My research focuses on the rather unusual combination of
mathematics and linguistics. Linguistics is in many ways a
social science, involving interviews and studies of documents
for example, but it's also mathematical, in that one of the
goals of the field is to understand the brain by finding
abstract computational machines that approximate its neural
machinery. And until recently, the term mathematical
linguistics primarily meant exactly that: the study of
abstract grammars and abstract machines, for example, regular
languages, context free languages, finite state automata, Turing
machines, and so forth. Many of these abstract theories of
language are not actually useful for understanding human
language, and they usually wind up in theoretical computer
science rather than linguistics. But there's more.

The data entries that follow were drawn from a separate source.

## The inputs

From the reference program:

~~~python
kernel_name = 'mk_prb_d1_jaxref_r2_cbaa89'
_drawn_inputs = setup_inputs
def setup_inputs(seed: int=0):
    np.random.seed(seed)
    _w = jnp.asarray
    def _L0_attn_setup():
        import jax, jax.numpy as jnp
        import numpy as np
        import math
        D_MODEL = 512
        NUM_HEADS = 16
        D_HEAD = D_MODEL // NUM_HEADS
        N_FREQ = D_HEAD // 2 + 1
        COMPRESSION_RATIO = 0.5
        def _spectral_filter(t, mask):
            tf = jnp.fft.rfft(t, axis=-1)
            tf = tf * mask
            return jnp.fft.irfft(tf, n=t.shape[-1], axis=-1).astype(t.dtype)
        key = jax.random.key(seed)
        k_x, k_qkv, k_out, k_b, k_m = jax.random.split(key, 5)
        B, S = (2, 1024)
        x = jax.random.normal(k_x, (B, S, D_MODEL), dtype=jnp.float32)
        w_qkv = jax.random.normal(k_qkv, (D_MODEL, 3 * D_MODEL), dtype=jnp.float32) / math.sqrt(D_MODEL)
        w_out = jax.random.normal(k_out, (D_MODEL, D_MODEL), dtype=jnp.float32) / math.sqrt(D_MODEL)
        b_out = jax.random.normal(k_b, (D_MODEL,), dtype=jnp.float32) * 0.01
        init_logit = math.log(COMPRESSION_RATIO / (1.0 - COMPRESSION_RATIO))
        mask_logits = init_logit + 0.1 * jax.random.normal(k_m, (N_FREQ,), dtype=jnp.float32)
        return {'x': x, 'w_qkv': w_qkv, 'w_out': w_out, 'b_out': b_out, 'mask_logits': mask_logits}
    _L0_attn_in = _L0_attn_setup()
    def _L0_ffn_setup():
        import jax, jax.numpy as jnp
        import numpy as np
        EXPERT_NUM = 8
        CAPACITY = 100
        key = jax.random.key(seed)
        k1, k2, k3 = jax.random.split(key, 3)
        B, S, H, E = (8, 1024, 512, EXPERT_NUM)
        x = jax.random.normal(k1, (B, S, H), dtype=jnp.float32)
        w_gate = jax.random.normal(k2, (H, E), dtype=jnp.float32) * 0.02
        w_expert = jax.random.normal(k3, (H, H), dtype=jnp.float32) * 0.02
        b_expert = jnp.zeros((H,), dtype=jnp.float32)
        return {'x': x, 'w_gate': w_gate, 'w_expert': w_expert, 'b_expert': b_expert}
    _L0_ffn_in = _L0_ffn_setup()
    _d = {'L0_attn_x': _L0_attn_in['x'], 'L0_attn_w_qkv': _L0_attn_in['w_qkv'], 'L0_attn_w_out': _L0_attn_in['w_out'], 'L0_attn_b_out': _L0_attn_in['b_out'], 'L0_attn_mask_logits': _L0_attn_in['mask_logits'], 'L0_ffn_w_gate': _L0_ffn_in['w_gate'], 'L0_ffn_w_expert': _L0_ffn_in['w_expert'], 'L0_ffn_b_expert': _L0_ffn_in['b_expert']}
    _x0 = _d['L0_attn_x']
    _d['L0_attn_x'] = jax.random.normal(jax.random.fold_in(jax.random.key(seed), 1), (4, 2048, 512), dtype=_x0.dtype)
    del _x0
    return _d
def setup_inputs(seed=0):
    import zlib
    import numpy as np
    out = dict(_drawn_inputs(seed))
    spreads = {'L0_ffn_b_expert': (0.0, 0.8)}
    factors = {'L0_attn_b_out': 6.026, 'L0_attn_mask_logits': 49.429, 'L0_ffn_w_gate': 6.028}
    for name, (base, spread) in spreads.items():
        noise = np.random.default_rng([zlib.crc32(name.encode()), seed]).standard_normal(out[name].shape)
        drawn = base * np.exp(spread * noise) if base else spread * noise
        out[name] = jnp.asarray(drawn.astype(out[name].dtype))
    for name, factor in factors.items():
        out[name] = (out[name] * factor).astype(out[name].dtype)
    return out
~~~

More recently, mathematics has become increasingly useful for
other areas of linguistics. For example, speech processing is
very mathematical. Signal processing (which is based on
functional analysis) and statistical learning theory are used to
study speech, produce automated transcription of speech, and
build human-computer interfaces based on speaking rather than
typing. I've dabbled in some of this, particularly automated
transcription, and believe me it's harder than it looks.

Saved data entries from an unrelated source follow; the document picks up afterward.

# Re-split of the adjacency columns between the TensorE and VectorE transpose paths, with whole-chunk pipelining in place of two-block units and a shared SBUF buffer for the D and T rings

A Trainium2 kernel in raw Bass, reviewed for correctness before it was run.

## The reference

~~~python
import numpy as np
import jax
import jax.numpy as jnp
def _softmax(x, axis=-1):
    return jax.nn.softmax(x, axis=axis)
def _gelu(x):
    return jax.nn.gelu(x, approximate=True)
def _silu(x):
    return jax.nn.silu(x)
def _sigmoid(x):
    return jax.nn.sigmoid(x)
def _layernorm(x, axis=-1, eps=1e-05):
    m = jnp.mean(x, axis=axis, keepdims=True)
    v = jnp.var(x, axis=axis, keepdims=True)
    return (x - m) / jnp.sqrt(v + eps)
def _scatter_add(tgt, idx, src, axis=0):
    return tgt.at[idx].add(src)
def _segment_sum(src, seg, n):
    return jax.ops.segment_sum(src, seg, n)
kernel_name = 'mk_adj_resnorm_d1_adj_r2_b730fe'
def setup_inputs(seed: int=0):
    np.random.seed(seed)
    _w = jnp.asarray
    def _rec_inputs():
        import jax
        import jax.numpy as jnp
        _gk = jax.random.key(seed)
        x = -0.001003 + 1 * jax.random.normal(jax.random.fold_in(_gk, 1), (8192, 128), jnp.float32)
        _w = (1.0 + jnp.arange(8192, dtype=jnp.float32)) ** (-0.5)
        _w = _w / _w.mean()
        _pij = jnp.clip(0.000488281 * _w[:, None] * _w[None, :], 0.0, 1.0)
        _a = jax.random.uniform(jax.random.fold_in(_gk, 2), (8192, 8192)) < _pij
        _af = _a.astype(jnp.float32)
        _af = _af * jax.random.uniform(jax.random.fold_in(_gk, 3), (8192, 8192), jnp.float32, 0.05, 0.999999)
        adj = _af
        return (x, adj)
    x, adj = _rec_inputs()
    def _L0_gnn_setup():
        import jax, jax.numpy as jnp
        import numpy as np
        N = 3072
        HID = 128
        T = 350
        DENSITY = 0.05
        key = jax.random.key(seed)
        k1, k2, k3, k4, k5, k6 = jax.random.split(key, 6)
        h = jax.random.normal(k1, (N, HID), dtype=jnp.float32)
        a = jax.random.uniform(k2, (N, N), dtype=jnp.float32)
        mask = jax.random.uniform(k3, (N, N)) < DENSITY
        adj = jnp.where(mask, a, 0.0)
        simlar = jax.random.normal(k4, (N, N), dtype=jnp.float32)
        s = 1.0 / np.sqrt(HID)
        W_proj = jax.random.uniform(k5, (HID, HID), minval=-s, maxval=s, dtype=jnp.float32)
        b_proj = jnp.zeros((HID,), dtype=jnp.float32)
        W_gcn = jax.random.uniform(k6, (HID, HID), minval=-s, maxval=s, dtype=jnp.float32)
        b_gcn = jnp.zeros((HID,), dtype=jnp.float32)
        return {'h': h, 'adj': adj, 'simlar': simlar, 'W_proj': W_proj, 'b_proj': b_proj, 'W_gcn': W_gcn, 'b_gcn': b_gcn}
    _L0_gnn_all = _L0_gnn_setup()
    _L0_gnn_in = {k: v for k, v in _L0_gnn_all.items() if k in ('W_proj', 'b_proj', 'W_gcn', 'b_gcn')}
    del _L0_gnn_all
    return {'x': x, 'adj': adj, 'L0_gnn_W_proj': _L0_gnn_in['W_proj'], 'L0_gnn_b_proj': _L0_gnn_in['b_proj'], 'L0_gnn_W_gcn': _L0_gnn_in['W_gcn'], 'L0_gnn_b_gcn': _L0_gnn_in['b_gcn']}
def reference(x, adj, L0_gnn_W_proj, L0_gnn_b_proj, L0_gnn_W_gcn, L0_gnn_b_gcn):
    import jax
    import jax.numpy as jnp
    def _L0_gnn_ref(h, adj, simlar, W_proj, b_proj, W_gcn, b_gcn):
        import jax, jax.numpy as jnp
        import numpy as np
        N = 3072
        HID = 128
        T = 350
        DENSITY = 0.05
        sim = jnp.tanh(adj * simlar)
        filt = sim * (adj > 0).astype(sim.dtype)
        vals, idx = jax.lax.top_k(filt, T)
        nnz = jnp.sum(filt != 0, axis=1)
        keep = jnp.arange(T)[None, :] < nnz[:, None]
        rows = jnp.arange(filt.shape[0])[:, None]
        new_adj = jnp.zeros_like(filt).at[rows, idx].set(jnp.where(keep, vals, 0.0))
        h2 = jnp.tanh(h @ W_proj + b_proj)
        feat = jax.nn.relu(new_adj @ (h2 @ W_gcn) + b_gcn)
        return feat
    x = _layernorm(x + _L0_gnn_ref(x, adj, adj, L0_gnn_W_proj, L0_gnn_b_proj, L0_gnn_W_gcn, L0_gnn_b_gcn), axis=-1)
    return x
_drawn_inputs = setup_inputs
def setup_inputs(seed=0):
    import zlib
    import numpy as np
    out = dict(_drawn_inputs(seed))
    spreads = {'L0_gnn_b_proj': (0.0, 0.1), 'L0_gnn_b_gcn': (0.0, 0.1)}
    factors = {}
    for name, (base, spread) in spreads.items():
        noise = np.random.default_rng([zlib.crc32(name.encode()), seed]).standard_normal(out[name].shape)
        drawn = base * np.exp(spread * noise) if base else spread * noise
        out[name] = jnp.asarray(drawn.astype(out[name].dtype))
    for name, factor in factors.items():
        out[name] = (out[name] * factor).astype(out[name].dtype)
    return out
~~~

Getting a computer to transcribe an utterance into phonetic
symbols is extremely difficult; getting it to recognize words
from a particular language under limited circumstances is
easier.
The areas I'm most interested in are learning processes and
population dynamics, and how these relate to actual human
language, not the ideal abstractions of theoretical computer
science. These areas are related to historical linguistics,
which is the study of how languages change and what caused those
changes. For example, here's a little bit of Old English
(spoken till 1100 AD or so) from
Ælfric's
Homilies:
On twam þingum hæfde God þæs manes
sawle gegodod.
Here's some Middle English (spoken from 1100 to 1600) from the
Rule of St. Benet:
In þa dais sal we here sumþing of godes seruise.
The pronunciation, syntax, morphology and spelling of English
have all changed dramatically over the centuries. And this is
typical of all languages: For some reason, children at some
point learn a language that's just a little different from their
parents', and over the years those little changes add up into
transformations of the entire language. Changes seem to occur
because of complex interactions between usage patterns, child
and adult learning processes, and population structure. At the
moment, my main line of research is to develop mathematical
tools for understanding this change process.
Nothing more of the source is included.